Il est à craindre que les procédures de sauvegarde et de redressement soient plus difficile à obtenir

Solidarité Paysans souligne que l’expérimentation proposée va être réalisée sans changer le collège électoral des juges consulaires du tribunal de commerce actuellement composé de commerçants et artisans. « Des conditions qui ne seront pas du tout celles du fonctionnement des tribunaux des activités économiques » si l’expérimentation est élargie, déplore l’organisation. Pour la période de l’expérimentation, l’association craint que les juges consulaires qui ne connaissent pas les problématiques agricoles fassent un usage inadapté de ces procédures collectives et amiables et les traitent de manière plus expéditive. Alors que les tribunaux de commerce pratiquent davantage la convocation préventive, en cas de défauts de paiement, Solidarité Paysans a également peur que cette convocation devant les tribunaux n’aggrave le mal-être et le stress des paysans.
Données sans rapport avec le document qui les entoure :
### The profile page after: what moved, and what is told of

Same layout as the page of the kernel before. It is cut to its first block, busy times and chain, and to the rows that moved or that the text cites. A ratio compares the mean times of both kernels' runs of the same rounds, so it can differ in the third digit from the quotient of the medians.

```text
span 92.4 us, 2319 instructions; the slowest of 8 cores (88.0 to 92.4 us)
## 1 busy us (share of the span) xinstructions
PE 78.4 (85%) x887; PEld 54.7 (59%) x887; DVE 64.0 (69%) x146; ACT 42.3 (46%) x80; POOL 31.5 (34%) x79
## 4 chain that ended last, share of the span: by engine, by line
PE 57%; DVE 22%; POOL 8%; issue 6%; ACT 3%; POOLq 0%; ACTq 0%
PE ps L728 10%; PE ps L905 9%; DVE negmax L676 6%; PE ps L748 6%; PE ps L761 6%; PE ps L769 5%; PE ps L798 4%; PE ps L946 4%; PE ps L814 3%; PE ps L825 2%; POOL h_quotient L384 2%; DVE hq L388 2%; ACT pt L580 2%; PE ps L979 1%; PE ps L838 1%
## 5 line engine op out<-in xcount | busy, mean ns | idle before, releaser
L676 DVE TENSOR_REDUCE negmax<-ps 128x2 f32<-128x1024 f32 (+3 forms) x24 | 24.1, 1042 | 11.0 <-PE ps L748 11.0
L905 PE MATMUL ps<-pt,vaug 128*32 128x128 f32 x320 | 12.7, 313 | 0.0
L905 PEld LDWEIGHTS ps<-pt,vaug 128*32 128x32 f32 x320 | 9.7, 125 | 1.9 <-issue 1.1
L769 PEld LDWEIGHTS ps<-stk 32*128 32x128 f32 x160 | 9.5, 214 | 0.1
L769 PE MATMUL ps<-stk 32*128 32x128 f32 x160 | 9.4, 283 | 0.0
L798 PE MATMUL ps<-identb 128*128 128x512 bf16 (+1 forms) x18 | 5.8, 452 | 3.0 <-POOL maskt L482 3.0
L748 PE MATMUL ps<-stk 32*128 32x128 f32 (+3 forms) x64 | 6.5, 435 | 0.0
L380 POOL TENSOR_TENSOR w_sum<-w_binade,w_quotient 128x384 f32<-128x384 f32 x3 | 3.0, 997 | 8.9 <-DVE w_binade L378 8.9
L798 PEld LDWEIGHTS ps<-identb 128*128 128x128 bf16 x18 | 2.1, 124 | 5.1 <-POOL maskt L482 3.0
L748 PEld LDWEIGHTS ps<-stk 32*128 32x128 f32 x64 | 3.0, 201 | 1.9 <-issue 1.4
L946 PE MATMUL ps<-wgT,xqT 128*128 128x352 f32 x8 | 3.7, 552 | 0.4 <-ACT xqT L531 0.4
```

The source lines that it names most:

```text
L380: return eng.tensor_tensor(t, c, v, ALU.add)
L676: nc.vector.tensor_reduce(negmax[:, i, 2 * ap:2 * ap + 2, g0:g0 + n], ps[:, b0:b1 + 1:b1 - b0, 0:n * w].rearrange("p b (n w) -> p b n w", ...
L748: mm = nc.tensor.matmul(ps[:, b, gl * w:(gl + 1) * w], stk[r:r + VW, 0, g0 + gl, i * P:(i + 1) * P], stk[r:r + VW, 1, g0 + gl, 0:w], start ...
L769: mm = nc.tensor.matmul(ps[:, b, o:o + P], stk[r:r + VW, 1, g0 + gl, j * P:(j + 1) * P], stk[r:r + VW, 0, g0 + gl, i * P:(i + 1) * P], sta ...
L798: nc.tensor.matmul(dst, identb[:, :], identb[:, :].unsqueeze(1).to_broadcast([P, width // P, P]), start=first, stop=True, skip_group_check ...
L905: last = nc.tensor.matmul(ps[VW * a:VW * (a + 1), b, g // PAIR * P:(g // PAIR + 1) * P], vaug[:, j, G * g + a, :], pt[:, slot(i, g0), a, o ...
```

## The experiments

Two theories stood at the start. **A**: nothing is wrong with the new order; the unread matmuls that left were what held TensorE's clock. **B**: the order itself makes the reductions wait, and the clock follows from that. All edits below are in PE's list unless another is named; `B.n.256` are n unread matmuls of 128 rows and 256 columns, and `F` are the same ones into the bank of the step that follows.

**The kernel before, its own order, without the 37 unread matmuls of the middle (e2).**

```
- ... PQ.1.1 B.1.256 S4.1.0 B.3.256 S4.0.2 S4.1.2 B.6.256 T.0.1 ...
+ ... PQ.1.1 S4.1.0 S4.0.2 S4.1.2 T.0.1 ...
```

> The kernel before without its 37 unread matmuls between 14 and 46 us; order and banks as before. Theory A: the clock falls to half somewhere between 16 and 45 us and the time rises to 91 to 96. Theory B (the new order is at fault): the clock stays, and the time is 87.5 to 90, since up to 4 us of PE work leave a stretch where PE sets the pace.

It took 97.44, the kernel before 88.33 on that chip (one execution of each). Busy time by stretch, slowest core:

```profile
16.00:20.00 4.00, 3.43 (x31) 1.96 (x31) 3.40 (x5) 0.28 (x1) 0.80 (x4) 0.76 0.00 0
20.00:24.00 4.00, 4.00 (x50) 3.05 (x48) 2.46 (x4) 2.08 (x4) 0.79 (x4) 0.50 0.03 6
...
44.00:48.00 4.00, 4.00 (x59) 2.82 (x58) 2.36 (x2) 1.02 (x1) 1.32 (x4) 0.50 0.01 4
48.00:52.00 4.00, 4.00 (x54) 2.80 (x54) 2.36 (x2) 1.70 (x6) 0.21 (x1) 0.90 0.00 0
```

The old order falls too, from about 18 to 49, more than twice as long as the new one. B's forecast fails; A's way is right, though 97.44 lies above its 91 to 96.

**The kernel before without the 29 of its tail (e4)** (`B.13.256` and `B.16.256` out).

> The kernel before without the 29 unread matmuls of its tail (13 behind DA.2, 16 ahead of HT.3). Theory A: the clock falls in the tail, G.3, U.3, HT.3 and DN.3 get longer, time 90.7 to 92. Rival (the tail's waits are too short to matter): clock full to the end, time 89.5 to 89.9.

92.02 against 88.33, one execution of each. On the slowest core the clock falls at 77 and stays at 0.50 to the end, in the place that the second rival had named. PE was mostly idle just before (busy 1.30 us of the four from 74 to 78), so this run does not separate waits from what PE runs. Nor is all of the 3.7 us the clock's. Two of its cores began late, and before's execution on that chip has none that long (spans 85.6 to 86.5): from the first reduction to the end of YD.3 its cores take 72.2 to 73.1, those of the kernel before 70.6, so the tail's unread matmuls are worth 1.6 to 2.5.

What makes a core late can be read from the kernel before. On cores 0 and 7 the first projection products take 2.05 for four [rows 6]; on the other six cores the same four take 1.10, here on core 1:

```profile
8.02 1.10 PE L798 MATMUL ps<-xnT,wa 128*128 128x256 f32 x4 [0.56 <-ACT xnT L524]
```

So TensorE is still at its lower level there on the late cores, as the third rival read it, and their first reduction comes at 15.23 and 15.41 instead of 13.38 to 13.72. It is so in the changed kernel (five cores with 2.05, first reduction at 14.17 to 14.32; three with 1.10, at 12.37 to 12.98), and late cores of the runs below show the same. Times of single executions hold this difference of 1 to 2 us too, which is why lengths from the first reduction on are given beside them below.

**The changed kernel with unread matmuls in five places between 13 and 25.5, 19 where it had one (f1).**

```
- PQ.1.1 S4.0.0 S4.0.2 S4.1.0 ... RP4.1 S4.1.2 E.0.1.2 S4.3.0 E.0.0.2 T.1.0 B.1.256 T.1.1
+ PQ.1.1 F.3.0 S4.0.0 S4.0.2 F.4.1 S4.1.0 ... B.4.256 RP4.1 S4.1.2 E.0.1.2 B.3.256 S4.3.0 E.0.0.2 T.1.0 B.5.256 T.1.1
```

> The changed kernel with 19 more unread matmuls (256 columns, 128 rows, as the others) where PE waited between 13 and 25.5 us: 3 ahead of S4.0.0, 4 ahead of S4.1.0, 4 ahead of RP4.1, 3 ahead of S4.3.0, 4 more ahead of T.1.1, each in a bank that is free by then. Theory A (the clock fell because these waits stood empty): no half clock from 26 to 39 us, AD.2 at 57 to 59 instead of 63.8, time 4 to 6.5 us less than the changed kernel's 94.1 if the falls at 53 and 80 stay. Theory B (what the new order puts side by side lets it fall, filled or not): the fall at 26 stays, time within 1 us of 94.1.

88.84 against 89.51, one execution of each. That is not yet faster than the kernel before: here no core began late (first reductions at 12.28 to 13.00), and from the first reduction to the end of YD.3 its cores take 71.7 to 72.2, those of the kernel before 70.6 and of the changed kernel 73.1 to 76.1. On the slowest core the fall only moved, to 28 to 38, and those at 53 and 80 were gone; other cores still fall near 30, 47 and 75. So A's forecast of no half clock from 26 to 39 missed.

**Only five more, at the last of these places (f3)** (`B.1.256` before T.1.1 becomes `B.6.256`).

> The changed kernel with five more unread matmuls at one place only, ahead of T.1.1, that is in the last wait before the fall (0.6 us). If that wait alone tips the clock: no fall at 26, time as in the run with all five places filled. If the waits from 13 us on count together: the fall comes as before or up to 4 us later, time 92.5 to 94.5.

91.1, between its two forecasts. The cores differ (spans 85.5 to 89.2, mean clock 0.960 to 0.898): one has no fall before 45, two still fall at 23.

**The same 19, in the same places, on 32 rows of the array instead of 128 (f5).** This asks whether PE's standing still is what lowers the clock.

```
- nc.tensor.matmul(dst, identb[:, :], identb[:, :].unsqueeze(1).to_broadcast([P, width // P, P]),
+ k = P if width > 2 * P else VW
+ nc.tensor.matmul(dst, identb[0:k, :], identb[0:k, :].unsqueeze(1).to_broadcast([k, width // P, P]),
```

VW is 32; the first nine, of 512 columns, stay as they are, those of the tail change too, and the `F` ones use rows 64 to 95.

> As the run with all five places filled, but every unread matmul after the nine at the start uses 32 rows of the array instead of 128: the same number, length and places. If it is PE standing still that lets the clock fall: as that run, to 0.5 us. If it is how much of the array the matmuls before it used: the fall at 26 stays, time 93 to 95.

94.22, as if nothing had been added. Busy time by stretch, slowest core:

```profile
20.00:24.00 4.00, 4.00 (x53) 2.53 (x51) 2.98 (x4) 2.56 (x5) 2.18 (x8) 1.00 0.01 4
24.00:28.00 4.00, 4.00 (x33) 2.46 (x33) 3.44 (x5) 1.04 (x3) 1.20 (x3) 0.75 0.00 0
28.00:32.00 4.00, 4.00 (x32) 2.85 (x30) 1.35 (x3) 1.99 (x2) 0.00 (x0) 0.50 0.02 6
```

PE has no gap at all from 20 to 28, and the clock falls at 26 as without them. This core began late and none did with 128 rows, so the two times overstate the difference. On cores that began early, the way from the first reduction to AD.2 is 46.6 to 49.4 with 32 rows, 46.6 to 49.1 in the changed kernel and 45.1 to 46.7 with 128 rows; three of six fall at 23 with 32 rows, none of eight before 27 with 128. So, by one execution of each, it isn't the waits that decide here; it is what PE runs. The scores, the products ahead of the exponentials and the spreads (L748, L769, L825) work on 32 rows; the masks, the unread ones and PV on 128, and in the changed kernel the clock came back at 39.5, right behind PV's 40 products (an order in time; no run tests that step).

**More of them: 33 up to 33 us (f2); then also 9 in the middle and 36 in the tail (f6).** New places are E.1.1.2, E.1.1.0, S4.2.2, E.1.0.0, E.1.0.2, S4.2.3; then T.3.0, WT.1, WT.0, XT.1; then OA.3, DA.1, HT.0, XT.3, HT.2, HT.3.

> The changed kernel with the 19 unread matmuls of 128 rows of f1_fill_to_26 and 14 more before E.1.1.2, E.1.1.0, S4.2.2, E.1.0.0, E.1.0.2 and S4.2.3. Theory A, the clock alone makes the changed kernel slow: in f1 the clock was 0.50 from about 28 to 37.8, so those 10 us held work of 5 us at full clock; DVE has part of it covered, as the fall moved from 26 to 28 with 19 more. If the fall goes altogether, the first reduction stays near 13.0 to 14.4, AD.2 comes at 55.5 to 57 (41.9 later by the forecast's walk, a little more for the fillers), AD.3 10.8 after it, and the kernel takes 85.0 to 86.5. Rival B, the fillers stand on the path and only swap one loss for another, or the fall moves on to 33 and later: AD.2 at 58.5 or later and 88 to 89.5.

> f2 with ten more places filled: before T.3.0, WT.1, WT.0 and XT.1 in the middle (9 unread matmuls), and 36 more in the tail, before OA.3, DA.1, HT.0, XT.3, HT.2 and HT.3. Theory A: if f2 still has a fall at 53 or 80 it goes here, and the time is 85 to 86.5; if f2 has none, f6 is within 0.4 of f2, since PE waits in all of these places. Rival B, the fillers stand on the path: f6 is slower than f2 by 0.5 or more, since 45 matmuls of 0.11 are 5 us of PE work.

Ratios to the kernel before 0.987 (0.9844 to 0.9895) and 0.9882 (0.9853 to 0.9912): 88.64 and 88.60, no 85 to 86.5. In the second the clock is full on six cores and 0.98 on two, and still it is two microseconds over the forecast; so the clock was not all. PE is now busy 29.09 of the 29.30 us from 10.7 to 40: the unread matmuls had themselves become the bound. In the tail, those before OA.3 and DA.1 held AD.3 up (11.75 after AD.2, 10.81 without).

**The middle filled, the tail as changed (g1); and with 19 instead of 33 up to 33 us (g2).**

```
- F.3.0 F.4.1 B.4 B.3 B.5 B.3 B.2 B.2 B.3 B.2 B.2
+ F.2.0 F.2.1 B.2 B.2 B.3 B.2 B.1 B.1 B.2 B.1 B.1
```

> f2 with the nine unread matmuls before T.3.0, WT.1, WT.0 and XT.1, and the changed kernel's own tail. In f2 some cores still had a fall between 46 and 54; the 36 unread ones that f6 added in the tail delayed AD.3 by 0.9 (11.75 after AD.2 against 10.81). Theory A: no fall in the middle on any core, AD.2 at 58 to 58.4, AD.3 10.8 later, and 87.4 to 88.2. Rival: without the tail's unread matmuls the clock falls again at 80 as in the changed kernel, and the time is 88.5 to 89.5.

Risques de manque de conflit d’intérêts à plus long terme

A plus long terme, l’association s’oppose à la généralisation du Tribunal des activités économiques pour plusieurs raisons :

  • Un risque de manque de compétences juridiques des juges non professionnels (disposant seulement d’une semaine de formation) à appréhendr la capacité de redressement d’une exploitation agricole
  • Un risque important de conflit d’intérêts (la plupart des agriculteurs pourront être éligibles au TAE et la juridiction du TAE sera élue par les organes consulaires de la profession agricole, soit les Chambres d'agriculture) qui « ne pourrait donner lieu qu’à des traitements partisans et partiaux des dossiers, nuisant notamment à l’objectif de poursuite de l’activité économique des procédures de sauvegarde et de redressement », juge Solidarité paysans.
  • Une logique de privatisation de la justice.
     

L’agriculture est une activité civile

Solidarité Paysans souhaite que les procédures collectives agricoles restent présentées devant le tribunal judiciaire, « car l’agriculture est une activité civile d’après le Code rural ». « Basculer ces procédures au tribunal des activités économiques, c’est considérer l’agriculture comme une activité commerciale, ou à tout le moins, une activité économique quelconque », déplore le réseau associatif.

Après avoir interpellé les ministères de la Justice et de l’Agriculture sur le sujet ainsi que plusieurs centaines de parlementaires, Solidarité Paysans a organisé plusieurs manifestations le 23 mai devant plusieurs tribunaux judiciaires.